■ **PROBLEM TO WORK ON**
Copy out all the lines of the data that hold the word "slices".

■ **SUPPLIED MATERIAL**
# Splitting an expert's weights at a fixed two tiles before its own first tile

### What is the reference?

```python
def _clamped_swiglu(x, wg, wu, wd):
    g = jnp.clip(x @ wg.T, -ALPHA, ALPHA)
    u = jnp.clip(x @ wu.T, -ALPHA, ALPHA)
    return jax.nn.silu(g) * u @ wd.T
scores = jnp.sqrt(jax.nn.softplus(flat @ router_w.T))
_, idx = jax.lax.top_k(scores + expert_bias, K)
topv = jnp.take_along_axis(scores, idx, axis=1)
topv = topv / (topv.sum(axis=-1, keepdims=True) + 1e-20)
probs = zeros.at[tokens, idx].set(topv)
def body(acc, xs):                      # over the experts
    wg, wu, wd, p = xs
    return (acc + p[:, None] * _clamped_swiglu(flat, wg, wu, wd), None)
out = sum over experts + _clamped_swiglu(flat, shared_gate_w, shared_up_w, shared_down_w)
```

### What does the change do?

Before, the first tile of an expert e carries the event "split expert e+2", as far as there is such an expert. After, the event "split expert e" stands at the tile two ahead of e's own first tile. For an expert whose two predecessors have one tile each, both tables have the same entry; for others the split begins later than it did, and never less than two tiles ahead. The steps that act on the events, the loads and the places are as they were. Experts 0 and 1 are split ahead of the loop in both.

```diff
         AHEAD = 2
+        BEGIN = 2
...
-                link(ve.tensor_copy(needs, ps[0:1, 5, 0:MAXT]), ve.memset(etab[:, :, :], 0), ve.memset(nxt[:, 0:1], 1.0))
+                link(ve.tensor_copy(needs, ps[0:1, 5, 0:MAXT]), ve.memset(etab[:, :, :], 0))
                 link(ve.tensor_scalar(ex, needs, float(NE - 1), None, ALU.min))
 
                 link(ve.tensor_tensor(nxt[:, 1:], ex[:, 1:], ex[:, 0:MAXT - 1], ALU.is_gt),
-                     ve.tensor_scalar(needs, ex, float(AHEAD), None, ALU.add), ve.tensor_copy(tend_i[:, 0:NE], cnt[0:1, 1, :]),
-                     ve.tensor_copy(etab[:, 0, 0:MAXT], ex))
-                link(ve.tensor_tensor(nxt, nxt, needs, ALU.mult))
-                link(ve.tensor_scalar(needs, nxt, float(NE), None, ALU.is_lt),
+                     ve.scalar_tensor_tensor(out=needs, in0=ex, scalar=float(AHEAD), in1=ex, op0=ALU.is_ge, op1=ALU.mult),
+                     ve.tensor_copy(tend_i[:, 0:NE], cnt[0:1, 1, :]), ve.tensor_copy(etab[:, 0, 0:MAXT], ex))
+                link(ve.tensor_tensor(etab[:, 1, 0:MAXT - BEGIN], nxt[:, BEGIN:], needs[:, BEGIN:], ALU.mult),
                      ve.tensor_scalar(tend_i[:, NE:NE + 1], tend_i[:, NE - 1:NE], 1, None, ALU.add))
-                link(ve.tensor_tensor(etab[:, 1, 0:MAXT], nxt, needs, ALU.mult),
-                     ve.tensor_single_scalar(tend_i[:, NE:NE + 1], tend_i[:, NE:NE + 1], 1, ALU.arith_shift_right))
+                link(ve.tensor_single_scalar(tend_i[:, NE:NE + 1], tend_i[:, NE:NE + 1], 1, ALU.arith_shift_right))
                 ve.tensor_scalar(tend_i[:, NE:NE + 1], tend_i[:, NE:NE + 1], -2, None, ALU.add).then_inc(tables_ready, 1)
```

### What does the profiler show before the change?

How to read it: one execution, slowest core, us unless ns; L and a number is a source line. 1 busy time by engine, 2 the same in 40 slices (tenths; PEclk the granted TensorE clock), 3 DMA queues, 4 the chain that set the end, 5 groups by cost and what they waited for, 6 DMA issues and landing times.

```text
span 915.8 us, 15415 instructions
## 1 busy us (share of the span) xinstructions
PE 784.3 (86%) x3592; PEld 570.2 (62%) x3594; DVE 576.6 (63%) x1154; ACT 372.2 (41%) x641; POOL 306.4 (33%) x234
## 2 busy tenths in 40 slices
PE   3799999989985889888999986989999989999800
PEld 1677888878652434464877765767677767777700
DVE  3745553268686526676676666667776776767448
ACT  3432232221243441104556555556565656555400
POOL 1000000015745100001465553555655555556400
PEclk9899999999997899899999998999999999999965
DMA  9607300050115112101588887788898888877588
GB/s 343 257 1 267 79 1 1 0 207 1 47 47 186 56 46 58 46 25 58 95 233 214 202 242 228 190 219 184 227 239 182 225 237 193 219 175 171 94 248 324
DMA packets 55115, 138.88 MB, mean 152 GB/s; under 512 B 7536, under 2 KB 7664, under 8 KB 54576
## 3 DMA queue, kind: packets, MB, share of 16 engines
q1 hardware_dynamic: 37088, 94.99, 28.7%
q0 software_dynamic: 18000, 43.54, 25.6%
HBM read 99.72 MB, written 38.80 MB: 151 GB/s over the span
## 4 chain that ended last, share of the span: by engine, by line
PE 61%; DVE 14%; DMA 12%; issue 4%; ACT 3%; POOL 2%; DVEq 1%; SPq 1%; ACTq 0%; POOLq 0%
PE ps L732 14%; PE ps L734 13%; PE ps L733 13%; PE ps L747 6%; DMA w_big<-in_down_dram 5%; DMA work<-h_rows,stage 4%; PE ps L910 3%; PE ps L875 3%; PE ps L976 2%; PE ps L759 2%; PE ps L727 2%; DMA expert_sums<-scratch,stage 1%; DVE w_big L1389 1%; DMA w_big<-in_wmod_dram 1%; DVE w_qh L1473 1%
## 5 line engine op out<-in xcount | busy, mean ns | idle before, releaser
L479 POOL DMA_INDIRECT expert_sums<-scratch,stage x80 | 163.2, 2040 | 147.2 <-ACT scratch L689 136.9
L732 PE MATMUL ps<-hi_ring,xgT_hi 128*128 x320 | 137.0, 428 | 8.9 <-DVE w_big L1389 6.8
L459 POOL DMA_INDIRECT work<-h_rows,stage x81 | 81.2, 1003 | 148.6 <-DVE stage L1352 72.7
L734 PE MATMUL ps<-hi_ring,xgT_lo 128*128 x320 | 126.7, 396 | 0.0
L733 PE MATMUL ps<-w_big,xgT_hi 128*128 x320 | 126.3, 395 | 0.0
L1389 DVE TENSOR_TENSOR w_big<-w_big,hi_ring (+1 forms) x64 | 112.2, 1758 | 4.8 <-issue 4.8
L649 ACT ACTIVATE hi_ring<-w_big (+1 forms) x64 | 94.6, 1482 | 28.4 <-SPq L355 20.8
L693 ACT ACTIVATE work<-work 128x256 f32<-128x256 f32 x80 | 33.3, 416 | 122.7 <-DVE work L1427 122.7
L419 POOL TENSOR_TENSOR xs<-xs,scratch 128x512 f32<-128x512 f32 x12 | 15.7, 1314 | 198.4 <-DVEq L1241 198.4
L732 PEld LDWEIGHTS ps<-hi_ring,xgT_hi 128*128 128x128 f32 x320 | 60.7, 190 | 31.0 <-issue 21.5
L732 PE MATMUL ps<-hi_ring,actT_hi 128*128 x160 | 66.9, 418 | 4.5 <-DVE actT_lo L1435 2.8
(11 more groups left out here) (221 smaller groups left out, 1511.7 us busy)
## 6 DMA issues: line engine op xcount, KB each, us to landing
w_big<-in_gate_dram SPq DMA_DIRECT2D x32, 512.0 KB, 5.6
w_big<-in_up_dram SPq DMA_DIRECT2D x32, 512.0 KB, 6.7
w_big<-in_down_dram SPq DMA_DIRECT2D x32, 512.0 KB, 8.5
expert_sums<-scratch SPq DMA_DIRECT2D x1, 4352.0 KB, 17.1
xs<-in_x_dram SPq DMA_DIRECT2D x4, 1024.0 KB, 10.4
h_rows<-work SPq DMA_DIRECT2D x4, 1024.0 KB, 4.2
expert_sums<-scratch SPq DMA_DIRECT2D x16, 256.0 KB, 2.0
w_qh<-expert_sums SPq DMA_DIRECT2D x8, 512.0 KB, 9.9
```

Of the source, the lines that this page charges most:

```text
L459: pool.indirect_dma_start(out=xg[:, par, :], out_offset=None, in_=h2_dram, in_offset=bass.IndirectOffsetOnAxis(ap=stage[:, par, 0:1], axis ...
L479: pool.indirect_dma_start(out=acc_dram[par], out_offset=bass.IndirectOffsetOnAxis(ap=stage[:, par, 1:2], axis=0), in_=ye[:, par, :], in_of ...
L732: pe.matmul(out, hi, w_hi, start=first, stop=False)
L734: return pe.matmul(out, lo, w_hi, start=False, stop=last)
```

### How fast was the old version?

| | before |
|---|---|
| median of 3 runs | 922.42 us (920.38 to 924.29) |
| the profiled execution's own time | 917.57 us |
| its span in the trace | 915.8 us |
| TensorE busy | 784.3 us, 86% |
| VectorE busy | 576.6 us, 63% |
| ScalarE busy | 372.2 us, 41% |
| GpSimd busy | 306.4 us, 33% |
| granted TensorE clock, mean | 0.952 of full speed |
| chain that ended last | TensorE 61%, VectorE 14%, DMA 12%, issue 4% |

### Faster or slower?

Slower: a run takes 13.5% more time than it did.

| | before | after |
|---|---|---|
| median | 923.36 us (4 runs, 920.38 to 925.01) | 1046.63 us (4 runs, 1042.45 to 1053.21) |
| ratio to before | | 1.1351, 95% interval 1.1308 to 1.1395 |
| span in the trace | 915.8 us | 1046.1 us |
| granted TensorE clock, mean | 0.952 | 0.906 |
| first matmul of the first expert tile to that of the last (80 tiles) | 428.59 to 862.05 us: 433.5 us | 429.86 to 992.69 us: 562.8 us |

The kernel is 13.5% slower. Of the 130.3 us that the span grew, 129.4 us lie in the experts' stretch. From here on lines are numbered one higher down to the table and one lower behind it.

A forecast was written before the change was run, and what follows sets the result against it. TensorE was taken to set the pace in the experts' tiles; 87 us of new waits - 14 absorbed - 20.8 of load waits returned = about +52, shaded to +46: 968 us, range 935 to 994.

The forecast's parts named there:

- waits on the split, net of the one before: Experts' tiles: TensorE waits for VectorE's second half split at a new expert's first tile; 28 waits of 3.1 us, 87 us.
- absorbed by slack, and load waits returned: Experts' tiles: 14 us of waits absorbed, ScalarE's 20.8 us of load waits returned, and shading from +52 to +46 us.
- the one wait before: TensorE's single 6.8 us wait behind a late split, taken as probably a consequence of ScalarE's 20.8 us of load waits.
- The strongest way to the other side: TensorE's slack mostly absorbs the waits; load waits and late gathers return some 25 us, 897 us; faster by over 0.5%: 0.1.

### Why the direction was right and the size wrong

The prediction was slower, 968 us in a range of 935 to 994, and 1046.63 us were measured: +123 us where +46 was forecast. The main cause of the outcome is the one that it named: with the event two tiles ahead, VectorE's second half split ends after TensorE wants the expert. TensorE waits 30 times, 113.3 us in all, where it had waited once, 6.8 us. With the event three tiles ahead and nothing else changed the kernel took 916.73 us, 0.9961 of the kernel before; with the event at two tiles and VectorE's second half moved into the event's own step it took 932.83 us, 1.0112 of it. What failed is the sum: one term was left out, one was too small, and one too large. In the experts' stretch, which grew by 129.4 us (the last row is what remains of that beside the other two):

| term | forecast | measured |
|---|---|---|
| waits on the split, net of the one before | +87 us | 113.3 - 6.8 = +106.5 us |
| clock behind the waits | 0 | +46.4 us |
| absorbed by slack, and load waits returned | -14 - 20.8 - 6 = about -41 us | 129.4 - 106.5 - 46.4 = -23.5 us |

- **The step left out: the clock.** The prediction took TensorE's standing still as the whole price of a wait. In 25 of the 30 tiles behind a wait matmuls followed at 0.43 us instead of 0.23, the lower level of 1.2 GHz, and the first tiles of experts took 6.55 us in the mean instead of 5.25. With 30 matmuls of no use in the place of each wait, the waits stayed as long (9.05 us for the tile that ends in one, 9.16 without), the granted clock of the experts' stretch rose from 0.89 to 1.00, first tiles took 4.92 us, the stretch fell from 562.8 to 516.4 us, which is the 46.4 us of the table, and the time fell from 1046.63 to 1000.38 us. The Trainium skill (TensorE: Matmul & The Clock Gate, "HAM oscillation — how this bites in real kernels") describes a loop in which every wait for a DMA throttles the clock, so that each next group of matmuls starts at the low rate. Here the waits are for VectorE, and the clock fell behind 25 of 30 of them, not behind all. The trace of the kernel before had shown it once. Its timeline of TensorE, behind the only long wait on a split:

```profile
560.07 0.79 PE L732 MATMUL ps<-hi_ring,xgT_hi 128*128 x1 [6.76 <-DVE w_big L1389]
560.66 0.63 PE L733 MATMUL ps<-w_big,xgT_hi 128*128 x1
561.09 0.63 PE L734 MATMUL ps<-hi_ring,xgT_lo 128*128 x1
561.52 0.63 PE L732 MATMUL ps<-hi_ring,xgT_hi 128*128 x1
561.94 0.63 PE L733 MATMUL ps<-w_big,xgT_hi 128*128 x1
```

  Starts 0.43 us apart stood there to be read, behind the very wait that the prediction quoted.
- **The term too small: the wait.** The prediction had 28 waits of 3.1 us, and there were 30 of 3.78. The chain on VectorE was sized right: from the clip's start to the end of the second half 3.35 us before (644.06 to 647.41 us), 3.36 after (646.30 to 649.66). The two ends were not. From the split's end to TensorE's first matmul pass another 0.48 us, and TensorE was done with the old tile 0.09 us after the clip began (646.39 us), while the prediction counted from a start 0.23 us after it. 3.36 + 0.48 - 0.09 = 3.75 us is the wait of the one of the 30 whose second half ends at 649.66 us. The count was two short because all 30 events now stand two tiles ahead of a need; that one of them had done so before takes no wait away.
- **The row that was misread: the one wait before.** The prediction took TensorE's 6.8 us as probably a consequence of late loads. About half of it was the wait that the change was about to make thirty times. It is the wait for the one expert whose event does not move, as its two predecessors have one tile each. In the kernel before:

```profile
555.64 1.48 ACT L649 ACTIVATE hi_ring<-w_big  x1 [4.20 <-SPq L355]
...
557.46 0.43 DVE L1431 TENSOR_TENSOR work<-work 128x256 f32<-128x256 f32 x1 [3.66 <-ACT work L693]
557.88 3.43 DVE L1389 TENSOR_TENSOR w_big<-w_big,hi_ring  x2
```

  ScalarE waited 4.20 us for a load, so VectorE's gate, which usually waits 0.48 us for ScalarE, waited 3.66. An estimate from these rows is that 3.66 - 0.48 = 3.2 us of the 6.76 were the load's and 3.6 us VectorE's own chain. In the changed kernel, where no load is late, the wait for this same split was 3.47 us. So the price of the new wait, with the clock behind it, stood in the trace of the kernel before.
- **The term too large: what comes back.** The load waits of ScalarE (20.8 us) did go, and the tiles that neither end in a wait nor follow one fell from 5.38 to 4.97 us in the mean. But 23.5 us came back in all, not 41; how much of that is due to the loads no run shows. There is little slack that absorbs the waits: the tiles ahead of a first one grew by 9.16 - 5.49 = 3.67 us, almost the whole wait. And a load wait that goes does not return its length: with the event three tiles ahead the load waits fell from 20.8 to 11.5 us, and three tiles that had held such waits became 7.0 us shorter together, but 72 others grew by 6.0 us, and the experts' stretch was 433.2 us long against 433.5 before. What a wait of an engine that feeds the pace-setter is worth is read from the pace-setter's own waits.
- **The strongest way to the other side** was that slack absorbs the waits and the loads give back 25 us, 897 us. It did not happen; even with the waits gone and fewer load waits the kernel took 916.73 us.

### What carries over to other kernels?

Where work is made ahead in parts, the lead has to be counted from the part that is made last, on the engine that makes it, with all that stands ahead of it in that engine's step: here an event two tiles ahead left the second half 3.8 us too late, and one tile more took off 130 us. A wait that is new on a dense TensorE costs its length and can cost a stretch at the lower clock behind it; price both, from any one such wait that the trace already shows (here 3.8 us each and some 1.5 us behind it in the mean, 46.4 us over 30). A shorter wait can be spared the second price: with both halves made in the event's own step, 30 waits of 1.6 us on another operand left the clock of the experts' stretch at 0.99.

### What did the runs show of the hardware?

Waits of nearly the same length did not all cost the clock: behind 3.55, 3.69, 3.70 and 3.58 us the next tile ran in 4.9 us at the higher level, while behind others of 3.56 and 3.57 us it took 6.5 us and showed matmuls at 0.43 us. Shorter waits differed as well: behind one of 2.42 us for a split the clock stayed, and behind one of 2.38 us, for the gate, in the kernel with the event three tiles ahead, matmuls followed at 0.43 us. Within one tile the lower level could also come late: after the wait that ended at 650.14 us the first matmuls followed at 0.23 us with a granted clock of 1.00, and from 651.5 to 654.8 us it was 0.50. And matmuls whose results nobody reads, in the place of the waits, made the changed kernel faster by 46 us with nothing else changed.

■ **YOUR RESPONSE**
How to read it: one execution, slowest core, us unless ns; L and a number is a source line. 1 busy time by engine, 2 the same in 40 slices (tenths; PEclk the granted TensorE clock), 3 DMA queues, 4 the chain that set the end, 5 groups by cost and what they waited for, 6 DMA issues and landing times.
## 2 busy tenths in 40 slices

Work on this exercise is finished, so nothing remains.